Commission File Number 0-15346
DSI REALTY INCOME FUND X, A California Limited Partnership
(Exact name of registrant as specified in its charter)
California_______________________________________33-0195079
(State or other jurisdiction of (I.R.S. Employer
incorporation) Identification No.)
6700 E. Pacific Coast Hwy., Long Beach, California 90803
(Address of principal executive offices) (Zip Code)

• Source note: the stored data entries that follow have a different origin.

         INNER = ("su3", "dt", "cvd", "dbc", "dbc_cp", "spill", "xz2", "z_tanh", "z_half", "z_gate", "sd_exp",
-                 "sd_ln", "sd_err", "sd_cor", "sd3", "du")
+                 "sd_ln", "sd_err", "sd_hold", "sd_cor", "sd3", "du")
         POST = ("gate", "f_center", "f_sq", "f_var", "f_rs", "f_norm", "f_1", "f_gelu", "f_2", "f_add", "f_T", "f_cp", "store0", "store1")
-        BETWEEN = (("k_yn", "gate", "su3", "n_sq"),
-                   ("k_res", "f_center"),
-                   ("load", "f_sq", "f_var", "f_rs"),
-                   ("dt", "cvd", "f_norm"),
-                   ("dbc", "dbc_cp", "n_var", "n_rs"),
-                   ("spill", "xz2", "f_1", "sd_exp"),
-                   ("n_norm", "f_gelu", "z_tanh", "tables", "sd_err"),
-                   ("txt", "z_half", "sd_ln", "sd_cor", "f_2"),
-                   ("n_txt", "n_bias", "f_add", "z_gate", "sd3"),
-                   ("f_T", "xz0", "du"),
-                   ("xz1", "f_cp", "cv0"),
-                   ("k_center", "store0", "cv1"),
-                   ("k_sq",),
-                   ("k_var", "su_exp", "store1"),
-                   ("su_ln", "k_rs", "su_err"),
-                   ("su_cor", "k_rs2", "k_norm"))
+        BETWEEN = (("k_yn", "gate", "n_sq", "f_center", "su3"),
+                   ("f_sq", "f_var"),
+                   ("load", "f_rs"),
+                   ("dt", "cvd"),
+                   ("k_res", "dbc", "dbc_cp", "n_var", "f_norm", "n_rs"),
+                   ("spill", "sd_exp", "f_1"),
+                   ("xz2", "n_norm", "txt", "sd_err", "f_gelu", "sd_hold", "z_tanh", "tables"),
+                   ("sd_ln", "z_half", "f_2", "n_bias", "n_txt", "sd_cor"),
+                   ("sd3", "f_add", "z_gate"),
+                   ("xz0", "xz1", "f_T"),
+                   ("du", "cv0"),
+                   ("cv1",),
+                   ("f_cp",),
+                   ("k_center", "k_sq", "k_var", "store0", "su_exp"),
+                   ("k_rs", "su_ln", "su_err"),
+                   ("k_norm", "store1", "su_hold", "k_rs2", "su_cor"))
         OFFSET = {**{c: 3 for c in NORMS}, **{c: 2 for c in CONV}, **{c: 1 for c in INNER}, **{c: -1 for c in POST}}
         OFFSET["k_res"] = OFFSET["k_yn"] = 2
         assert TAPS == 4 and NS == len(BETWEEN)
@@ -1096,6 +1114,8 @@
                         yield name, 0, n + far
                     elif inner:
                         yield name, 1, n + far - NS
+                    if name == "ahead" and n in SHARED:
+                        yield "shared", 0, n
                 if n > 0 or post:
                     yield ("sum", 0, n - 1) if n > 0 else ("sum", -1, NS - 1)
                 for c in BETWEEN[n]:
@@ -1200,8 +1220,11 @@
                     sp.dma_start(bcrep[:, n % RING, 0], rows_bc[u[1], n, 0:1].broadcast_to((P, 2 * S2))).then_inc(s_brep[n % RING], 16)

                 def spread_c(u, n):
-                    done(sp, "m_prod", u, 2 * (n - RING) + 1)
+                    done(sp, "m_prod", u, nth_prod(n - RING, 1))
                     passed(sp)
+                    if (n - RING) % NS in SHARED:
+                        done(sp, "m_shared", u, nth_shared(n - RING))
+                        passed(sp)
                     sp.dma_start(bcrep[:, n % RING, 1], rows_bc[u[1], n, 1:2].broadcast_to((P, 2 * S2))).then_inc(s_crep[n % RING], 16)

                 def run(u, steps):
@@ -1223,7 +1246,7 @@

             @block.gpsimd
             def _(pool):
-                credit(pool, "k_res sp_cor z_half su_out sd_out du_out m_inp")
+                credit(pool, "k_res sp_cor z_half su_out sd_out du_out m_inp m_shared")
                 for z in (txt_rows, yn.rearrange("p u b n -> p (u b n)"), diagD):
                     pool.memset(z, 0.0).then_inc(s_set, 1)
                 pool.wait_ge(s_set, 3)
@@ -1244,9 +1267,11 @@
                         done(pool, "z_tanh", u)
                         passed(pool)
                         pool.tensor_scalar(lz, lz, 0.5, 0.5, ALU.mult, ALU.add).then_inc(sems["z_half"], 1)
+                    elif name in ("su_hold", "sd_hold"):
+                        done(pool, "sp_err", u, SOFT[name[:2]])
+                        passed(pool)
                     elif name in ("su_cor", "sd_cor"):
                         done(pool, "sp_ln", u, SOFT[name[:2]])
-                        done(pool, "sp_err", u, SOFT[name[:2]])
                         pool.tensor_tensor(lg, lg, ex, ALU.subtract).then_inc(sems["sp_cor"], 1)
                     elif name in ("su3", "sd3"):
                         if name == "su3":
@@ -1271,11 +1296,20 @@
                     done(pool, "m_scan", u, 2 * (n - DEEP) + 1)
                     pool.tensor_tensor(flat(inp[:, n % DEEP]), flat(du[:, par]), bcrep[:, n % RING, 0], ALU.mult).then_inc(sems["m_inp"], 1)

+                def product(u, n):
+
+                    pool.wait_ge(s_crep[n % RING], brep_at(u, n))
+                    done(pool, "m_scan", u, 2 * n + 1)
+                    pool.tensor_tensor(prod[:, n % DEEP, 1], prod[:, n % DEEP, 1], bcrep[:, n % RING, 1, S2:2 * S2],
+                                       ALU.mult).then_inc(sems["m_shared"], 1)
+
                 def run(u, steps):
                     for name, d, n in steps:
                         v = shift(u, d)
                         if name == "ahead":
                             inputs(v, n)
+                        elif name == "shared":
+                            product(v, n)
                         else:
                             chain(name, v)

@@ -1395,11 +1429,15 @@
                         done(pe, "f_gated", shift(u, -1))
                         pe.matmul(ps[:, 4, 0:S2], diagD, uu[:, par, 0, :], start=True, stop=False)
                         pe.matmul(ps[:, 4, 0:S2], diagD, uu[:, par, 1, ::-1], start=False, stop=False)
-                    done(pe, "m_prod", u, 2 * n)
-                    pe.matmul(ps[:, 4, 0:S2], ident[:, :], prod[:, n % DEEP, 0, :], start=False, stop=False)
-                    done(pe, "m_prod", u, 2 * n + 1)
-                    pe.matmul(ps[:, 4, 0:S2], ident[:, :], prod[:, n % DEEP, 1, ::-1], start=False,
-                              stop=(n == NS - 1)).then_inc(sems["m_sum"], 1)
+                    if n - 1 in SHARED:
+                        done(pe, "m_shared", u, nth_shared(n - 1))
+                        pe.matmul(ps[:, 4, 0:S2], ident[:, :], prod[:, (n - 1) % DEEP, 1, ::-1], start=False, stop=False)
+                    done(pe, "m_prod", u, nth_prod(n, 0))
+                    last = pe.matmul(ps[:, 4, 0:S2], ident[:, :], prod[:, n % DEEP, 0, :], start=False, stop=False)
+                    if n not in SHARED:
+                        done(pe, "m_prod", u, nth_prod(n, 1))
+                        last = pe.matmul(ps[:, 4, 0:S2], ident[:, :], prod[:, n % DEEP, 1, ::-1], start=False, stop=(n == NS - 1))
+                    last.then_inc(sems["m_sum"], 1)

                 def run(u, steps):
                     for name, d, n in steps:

Registrant's telephone number, including area code-(562)493-8881
_________________________________________________________________
Former name, former address and former fiscal year, if changed
since last report.
Indicate by check mark whether the registrant (1) has filed all reports
required to be filed by Section 13 or 15(d) of the Securities Exchange Act
of 1934 during the preceding 12 months (or for such shorter period that
the registrant was required to file such reports), and (2) has been
subject to such filing requirements for the past 90 days.
Yes _x_. No___.
PART I - FINANCIAL INFORMATION
Item 1. Financial Statements.
The information required by Rule 10-01 of Regulation S-X is
included in the Quarterly Report to the Limited Partners of Registrant for
the period ended March 31, 2000 which is attached hereto as Exhibit "20"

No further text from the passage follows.